CONCEPT

InnoDB page fill factor¶

The page fill factor is the fraction of a B+tree leaf page InnoDB fills with row data before it splits the page and allocates a new one. InnoDB makes an architectural assumption about primary-key shape that determines this ratio: ~94% on sequential inserts, as low as ~50% on random inserts. The 2× ratio compounds into 2× page count, 2× buffer-pool pressure, and 2× I/O to scan the same logical data. (Source: .)

Why the asymmetry¶

InnoDB's insert algorithm specialises on an assumption:

InnoDB assumes that the primary key will increment predictably, either numerically or lexicographically. If true, InnoDB will fill the pages to about 94% of the page size before creating a new page. When the primary key is random, the amount of space utilized from each page can be as low as 50%.

—

Sequential path (94%): Each new insert lands on the right-most leaf of the B+tree. Leaves grow on the right edge; splits happen only when the right-most leaf fills. When the split happens, InnoDB creates a new leaf and keeps the old leaf packed at ~94% of its capacity — there's no need to "balance" the pages by moving rows out, because the next inserts will all land in the new right-most leaf anyway.

Random path (~50%): A new insert lands in an unpredictable leaf. Each leaf fills at a random rate. When a random leaf fills, InnoDB 50/50 splits — the full leaf is split into two half-full leaves. Successive inserts into both halves continue at random positions. The steady-state distribution of leaf fill across random inserts is approximately uniform from 50% to ~100% — with a mean near the 50% floor.

Mechanical consequences¶

1. Page count doubles¶

If a sequentially-keyed table fits in N pages, the same data randomly keyed takes ~2N pages. "Using UUIDs that incorporate randomness can lead to excessive use of pages to store the index."

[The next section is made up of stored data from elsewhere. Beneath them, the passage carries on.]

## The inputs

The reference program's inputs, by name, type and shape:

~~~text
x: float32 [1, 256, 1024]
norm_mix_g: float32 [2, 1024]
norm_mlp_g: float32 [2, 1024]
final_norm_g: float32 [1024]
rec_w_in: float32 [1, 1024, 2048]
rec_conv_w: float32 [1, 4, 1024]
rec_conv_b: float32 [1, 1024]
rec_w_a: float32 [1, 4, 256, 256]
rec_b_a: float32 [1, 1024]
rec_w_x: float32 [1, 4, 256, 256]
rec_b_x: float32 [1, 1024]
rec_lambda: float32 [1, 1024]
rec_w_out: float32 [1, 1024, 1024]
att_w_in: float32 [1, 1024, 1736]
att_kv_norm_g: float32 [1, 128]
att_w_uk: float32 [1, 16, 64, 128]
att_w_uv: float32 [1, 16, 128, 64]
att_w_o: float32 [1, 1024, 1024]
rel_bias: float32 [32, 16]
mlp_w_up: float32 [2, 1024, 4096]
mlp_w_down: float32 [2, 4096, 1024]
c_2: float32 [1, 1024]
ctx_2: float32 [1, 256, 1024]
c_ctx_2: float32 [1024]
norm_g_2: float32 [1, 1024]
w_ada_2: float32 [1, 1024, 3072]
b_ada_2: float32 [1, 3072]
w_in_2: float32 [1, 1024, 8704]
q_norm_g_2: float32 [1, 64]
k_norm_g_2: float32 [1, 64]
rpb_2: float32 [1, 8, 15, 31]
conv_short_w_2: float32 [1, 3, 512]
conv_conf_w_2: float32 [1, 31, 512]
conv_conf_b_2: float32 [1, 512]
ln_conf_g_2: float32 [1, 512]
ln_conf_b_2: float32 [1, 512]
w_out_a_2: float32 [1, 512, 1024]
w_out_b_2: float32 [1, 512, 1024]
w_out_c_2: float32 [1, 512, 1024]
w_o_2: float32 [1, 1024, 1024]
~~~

2. Buffer-pool pressure doubles¶

The InnoDB buffer pool caches pages, not rows. Doubling the page count doubles the bytes the buffer pool must hold to cache the same logical working set. Under memory pressure, buffer-pool hit rate halves and page-fault latency dominates.

3. I/O amplification on range scans¶

A SELECT ... WHERE k BETWEEN a AND b on a sequentially- keyed table reads contiguous leaves at 94% density. The same query on a randomly-keyed table reads 2× the pages at 50% density each — same number of rows but 2× the I/O.

4. Split cost concentrated vs distributed¶

Sequential: splits concentrated at the right edge. Predictable, amortised across fewer pages, cache-warm.
Random: splits distributed across the entire tree. Unpredictable, each split pulls in cold pages from disk.

Configuration¶

MySQL's innodb_fill_factor system variable (introduced in MySQL 5.7.4 for rebuild operations; applies to ALTER TABLE ... ALGORITHM=COPY / OPTIMIZE TABLE / online-DDL rebuilds, not steady-state inserts). Default 100 (= 100% fill target during rebuild). Does not override the runtime 94% vs 50% behaviour on live inserts — that's baked into InnoDB's insert path.

Mitigation¶

Use a sequential-like primary key so every insert hits the right edge of the tree. See patterns/sequential-primary-key.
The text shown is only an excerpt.